Items from a data source
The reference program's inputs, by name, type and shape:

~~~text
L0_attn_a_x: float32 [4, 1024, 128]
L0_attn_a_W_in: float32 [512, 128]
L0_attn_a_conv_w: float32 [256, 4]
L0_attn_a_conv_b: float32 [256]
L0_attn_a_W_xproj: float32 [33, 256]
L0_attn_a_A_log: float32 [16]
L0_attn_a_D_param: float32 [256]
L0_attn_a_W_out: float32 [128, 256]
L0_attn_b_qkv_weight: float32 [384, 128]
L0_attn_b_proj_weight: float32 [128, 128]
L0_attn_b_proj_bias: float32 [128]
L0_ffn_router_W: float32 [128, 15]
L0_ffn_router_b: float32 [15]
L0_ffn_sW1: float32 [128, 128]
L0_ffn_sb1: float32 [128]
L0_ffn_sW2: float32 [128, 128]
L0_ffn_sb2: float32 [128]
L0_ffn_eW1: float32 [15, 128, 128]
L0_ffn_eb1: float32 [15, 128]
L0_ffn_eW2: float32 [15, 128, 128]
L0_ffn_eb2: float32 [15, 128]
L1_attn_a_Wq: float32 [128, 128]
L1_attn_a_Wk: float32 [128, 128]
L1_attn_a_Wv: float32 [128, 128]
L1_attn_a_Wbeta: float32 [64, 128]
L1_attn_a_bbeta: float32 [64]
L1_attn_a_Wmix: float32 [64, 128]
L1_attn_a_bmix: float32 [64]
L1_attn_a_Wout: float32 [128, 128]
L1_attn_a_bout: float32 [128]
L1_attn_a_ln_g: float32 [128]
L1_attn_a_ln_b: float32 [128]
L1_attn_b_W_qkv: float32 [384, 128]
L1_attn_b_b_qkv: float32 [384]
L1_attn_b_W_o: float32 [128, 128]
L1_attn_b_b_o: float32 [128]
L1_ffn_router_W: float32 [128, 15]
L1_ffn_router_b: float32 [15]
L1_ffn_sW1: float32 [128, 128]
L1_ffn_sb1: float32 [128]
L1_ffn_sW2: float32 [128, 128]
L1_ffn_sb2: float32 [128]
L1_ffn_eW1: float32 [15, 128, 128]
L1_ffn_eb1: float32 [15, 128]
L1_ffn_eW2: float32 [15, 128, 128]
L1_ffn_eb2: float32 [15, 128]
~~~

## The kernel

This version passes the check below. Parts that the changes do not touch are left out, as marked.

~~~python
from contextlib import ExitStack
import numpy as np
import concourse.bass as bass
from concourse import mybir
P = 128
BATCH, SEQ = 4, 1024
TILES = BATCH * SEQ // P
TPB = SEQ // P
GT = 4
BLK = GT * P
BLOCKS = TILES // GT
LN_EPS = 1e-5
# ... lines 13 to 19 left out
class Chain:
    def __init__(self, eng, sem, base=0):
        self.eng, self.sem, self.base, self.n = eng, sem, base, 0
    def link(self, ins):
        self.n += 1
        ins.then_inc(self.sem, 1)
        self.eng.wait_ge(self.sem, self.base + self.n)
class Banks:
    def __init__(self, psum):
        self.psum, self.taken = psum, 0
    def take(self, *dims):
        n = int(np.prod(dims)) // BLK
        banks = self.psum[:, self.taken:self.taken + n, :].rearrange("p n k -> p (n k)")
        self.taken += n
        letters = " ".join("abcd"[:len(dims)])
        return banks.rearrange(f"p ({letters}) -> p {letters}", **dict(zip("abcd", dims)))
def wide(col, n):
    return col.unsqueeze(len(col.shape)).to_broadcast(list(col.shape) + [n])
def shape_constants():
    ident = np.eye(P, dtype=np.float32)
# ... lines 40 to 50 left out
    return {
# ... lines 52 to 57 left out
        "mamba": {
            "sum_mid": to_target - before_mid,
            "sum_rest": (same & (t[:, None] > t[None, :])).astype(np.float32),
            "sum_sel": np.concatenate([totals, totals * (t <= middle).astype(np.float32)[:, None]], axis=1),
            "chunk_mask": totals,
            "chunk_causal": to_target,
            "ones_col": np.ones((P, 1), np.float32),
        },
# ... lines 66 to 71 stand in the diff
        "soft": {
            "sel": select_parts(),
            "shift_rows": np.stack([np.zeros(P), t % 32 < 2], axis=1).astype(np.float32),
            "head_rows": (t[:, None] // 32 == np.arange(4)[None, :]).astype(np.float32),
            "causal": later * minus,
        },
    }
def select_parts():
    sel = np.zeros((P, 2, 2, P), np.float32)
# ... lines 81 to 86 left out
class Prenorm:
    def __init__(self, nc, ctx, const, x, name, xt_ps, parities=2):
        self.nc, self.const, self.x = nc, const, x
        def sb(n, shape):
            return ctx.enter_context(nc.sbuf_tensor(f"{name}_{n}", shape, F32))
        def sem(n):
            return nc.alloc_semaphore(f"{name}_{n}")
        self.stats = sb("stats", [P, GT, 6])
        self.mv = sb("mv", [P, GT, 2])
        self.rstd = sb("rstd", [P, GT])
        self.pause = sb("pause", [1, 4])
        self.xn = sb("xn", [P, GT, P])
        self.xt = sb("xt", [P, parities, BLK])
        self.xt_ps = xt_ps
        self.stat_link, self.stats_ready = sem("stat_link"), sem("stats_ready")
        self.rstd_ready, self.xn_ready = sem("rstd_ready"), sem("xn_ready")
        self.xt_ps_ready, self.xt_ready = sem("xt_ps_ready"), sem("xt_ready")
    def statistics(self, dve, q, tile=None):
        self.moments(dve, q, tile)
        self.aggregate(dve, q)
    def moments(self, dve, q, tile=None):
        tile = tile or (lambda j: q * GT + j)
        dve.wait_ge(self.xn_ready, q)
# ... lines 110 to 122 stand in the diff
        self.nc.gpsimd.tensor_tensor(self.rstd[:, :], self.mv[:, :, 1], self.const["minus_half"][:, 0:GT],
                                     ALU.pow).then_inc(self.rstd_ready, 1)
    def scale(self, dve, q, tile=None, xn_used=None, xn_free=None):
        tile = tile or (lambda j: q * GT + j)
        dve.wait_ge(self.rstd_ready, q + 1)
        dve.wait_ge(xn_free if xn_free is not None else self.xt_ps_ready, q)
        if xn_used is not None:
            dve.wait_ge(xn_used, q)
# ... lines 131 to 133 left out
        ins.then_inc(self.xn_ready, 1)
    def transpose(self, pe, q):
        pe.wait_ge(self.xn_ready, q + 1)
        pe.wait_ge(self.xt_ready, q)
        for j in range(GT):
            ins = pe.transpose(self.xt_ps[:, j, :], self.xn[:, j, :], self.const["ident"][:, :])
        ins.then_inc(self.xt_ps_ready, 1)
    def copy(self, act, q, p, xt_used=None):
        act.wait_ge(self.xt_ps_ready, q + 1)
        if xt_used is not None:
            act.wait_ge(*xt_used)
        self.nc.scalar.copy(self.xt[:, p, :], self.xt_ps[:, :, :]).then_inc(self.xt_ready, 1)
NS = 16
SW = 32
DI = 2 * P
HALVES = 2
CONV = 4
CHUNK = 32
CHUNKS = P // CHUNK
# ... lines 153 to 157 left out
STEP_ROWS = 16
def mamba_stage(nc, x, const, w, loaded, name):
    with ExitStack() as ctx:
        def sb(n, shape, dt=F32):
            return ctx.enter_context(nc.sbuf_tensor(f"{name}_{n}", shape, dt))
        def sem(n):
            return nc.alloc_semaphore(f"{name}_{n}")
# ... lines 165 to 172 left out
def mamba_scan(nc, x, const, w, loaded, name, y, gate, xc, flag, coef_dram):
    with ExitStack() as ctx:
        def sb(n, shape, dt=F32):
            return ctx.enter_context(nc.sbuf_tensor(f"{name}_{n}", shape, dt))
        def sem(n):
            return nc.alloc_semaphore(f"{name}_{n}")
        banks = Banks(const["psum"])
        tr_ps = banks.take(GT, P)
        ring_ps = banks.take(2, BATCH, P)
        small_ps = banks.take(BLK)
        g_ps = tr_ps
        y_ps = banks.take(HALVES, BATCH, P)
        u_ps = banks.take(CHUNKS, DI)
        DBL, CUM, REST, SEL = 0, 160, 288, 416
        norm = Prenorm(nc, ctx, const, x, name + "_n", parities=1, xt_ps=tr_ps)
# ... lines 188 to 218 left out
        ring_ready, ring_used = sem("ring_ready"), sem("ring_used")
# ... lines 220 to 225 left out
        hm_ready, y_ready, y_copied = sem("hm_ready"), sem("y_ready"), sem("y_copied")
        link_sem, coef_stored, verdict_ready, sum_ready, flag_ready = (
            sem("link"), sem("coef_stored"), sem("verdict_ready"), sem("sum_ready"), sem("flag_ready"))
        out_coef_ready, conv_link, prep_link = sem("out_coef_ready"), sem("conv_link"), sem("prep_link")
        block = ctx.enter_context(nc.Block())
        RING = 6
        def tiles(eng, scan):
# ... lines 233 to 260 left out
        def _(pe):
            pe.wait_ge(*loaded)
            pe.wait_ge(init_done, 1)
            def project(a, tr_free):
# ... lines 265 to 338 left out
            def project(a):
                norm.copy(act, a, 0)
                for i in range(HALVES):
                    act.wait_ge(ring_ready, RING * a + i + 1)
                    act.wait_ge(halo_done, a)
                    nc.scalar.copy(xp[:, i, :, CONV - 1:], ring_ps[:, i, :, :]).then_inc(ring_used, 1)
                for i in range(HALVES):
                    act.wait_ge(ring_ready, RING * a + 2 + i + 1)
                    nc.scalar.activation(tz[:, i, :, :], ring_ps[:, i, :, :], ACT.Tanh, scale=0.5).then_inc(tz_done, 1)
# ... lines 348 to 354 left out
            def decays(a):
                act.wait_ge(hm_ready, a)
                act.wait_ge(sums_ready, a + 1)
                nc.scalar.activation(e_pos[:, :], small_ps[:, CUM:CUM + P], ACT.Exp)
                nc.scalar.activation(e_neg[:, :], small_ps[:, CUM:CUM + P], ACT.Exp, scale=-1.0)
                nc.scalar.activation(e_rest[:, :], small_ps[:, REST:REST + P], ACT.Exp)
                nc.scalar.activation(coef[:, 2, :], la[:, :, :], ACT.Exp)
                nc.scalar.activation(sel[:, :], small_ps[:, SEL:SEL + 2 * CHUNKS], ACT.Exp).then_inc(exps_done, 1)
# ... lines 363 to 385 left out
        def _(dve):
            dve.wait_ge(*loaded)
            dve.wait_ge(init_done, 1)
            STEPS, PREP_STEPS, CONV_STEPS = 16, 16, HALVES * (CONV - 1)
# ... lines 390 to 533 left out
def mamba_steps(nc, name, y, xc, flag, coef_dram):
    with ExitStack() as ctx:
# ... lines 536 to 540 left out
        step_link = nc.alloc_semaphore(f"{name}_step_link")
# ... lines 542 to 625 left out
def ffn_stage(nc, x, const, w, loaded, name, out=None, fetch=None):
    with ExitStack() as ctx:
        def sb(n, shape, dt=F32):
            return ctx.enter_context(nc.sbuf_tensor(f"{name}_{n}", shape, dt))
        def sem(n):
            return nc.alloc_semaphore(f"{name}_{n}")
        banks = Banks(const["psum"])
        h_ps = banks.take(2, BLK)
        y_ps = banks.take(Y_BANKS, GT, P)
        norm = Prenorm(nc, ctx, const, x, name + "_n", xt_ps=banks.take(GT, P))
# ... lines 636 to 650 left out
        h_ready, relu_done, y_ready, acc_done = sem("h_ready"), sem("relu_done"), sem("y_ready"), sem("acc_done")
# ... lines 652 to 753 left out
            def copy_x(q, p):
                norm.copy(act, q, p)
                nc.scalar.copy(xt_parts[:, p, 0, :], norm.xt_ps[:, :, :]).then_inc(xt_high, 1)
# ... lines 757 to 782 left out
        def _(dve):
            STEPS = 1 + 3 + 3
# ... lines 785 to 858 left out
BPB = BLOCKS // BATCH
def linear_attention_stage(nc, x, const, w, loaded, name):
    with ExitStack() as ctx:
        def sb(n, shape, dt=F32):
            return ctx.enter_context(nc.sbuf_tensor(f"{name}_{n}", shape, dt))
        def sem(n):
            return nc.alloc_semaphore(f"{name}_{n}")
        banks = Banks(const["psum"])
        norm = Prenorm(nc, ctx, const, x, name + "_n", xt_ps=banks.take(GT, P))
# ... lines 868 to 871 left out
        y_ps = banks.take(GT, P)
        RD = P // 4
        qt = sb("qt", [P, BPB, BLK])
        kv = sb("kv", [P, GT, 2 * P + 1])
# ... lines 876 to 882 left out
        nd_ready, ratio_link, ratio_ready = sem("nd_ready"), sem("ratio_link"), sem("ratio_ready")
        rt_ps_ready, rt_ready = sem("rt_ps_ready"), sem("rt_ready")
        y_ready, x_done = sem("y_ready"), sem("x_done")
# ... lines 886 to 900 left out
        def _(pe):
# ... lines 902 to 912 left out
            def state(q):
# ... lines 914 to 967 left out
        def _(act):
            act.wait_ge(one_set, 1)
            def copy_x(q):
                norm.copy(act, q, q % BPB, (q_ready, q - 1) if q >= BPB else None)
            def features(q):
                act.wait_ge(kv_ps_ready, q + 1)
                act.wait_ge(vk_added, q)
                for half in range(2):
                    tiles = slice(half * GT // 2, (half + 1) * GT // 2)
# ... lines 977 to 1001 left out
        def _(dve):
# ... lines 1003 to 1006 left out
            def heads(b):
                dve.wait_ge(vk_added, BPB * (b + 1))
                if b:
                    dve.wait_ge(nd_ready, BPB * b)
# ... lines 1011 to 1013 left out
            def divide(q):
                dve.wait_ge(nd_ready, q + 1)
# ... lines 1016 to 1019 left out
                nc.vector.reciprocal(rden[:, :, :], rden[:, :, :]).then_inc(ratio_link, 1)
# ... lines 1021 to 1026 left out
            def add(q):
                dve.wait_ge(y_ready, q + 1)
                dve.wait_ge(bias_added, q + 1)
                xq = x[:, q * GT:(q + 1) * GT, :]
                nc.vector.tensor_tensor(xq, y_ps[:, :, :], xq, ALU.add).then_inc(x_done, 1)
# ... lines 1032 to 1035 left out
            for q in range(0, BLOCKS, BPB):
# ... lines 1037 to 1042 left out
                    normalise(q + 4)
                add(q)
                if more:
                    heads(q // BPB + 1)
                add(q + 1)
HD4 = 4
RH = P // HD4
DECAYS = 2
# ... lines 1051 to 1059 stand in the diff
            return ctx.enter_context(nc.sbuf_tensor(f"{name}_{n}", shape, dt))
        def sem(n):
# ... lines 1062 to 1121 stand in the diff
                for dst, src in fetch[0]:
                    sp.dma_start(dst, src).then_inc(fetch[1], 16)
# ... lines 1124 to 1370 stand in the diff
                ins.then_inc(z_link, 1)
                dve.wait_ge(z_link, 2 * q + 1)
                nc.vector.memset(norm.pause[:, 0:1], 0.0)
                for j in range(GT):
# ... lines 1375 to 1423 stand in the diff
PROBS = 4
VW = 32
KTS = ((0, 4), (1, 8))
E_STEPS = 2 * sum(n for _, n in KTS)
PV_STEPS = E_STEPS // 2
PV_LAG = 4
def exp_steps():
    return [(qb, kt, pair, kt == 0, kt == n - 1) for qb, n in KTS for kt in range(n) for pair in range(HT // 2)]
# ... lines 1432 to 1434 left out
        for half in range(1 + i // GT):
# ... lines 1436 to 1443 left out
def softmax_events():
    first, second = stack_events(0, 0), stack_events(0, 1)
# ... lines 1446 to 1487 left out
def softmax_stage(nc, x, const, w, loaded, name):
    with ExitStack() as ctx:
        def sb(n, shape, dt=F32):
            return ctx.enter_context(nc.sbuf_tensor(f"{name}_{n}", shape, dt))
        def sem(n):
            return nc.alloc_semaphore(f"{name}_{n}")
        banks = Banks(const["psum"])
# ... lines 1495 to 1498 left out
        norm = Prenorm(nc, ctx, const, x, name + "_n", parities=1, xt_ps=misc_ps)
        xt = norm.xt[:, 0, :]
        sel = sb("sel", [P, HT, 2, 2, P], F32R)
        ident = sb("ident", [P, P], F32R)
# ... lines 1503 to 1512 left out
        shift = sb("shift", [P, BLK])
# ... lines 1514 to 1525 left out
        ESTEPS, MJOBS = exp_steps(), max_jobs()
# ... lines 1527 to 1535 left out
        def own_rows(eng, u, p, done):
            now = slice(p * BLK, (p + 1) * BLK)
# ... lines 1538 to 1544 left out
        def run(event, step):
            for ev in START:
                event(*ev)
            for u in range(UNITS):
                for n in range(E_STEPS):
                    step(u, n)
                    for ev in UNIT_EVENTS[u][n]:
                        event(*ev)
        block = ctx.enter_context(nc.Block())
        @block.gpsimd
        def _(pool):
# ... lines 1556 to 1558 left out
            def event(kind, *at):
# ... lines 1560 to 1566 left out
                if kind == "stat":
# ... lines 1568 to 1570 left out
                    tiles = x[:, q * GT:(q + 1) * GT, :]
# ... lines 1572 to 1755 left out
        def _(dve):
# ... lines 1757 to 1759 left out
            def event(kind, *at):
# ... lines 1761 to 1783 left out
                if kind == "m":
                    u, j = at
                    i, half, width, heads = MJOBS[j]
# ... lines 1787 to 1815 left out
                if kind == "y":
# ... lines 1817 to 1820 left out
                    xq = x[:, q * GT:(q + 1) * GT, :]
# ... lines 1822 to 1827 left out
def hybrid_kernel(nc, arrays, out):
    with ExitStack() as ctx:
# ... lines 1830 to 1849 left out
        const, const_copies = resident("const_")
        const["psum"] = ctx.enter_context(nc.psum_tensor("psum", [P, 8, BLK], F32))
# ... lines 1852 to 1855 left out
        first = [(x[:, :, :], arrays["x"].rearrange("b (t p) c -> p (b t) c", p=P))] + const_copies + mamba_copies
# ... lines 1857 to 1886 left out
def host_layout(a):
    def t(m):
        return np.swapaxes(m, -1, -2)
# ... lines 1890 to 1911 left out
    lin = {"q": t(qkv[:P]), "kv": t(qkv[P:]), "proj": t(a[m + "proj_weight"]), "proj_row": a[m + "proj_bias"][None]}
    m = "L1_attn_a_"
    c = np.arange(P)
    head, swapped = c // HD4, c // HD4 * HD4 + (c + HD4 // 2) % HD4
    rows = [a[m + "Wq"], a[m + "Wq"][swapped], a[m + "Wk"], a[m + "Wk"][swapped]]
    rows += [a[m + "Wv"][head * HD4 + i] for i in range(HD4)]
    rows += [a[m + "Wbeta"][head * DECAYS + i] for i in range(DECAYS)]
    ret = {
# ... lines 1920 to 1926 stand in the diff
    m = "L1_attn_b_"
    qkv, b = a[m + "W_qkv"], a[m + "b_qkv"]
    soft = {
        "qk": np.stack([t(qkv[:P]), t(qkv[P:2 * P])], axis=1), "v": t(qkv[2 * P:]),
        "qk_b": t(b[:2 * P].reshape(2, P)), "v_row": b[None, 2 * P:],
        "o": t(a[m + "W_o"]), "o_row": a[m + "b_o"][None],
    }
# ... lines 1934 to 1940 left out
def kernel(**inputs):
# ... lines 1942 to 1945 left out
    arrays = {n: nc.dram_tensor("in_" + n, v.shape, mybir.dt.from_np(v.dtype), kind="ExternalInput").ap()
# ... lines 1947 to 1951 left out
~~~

REQUIRED ACTION —
Your answer must be a single number: how many lines of the records contain the word "fetch".

ANSWER SECTION —
3